Crypto exchanges promised SpaceX IPO access through tokenized stock. None of it arrived.



TL;DR

Binance, Bybit, and Bitget canceled tokenized SpaceX IPO campaigns after xStocks failed to deliver shares, leaving over $1bn in orders unfilled.

Crypto users who thought they had found a way into the hottest IPO in years through tokenized SpaceX stock discovered on Friday that the shares would not be arriving. Binance Wallet, Bybit, and Bitget Wallet all canceled their tokenized SpaceX offerings after xStocks, the tokenized equity provider behind all three products, failed to deliver the underlying assets. According to CoinDesk, xStocks and its partners had gathered more than $1 billion in customer orders tied to SpaceX access before the mechanism collapsed.

Bybit had launched the earliest campaign on June 7, introducing SpaceX as the first offering on its IPO Express product and telling users they could “participate in the SpaceX IPO subscription using crypto and gain early access before spot trading begins.” Binance Wallet followed with its own SPCXx campaign on Thursday, describing it as a “non-guaranteed subscription process” through xStocks. Bitget Wallet told users on June 9 that they could “access tokenized stock exposure to SpaceX” through the same provider.

When SpaceX actually went public on Friday, none of the crypto allocations materialised. Bybit told users that “due to the xStocks’ inability to deliver the underlying assets,” it had received no allocation and no subscribed SpaceX shares would be issued. The exchange offered automatic refunds plus a reward calculated at 10 per cent APR over a fixed four-day period. Binance canceled its campaign the same day, refunding all locked USDC and promising to distribute $1 million worth of its own bStocks SpaceX tokens equally among participants by June 18.

The scale of the failed allocation was significant. According to The Defiant, Binance’s SPCXx campaign alone attracted $557 million in on-chain subscriptions across nearly 27,700 addresses before being unwound with nothing distributed. Bitget Wallet also announced full refunds for affected users. Community reports indicated that Kraken customers fared somewhat better, with some subscribers receiving roughly four shares’ worth of tokenized SpaceX exposure, far less than requested but more than zero.

The allocation crunch was not entirely unique to crypto. SpaceX’s $75 billion IPO was more than four times oversubscribed, with approximately $250 billion in total demand. Traditional brokerage customers also received fewer shares than they requested, though Fidelity, Charles Schwab, and SoFi all completed at least partial allocations for eligible participants. The difference is that crypto customers got nothing at all.

The failure exposed a structural problem with how these products were built.
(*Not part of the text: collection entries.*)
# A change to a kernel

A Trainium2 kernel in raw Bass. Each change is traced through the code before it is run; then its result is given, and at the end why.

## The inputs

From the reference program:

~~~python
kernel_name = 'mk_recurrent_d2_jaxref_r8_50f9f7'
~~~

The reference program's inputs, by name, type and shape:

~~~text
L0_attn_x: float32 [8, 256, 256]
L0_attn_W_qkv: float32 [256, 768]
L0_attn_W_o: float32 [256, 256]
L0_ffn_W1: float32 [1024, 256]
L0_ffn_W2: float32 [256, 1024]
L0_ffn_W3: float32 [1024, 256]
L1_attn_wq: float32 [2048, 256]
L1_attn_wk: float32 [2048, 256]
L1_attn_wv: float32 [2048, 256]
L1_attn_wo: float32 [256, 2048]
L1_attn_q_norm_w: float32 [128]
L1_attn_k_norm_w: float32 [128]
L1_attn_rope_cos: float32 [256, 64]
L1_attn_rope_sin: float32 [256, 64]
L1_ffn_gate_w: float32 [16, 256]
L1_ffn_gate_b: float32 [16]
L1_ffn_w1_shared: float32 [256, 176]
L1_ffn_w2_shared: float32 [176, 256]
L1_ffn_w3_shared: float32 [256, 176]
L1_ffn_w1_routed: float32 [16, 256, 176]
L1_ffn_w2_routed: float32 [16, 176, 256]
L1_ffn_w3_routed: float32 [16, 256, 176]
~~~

Crypto exchanges did not have direct relationships with SpaceX’s underwriters or the IPO allocation process. Instead, they relied on xStocks as an intermediary to secure and deliver the underlying shares, adding an extra link in the chain between the customer and the asset. When that intermediary could not obtain shares from the massively oversubscribed offering, the entire tokenized product collapsed regardless of how much demand the exchanges had aggregated.

Even crypto industry insiders found the arrangement problematic. Tom Farley, CEO of crypto exchange Bullish, posted on X that “maybe tokens should actually be approved by the issuer and therefore be the actual underlying share.” ARK Invest’s Lorenzo Valente had flagged the issue earlier on Friday, posting that he had “seen 40 exchanges and wallets advertising SpaceX stock” and asking, “What exactly am I buying?

Not every tokenized SpaceX product failed. The xStocks SPCXx token did eventually go live after the IPO, and CoinGecko listed tokenized SpaceX products at a combined market capitalisation of nearly $50 million on the first trading day. That figure is barely a rounding error against SpaceX’s roughly $2.1 trillion public valuation. Meanwhile, PreStocks’ Solana-based SpaceX token was trading at a steep discount to the actual public shares, a gap the issuer had warned about due to a six-month lockup on the underlying shares.

The episode arrived as the SEC had already delayed a plan, reported by Bloomberg in May, to allow crypto firms to trade tokenized versions of US stocks. Tokenized equities are being promoted alongside stablecoins as evidence that crypto is finding mainstream adoption, but the SpaceX debacle demonstrated how much of that adoption still depends on centralised issuers, custodians, and allocation pipelines. The original pitch for Bitcoin was to reduce reliance on trusted financial intermediaries. What happened on Friday was a reminder that tokenized stocks, by their nature, cannot escape them.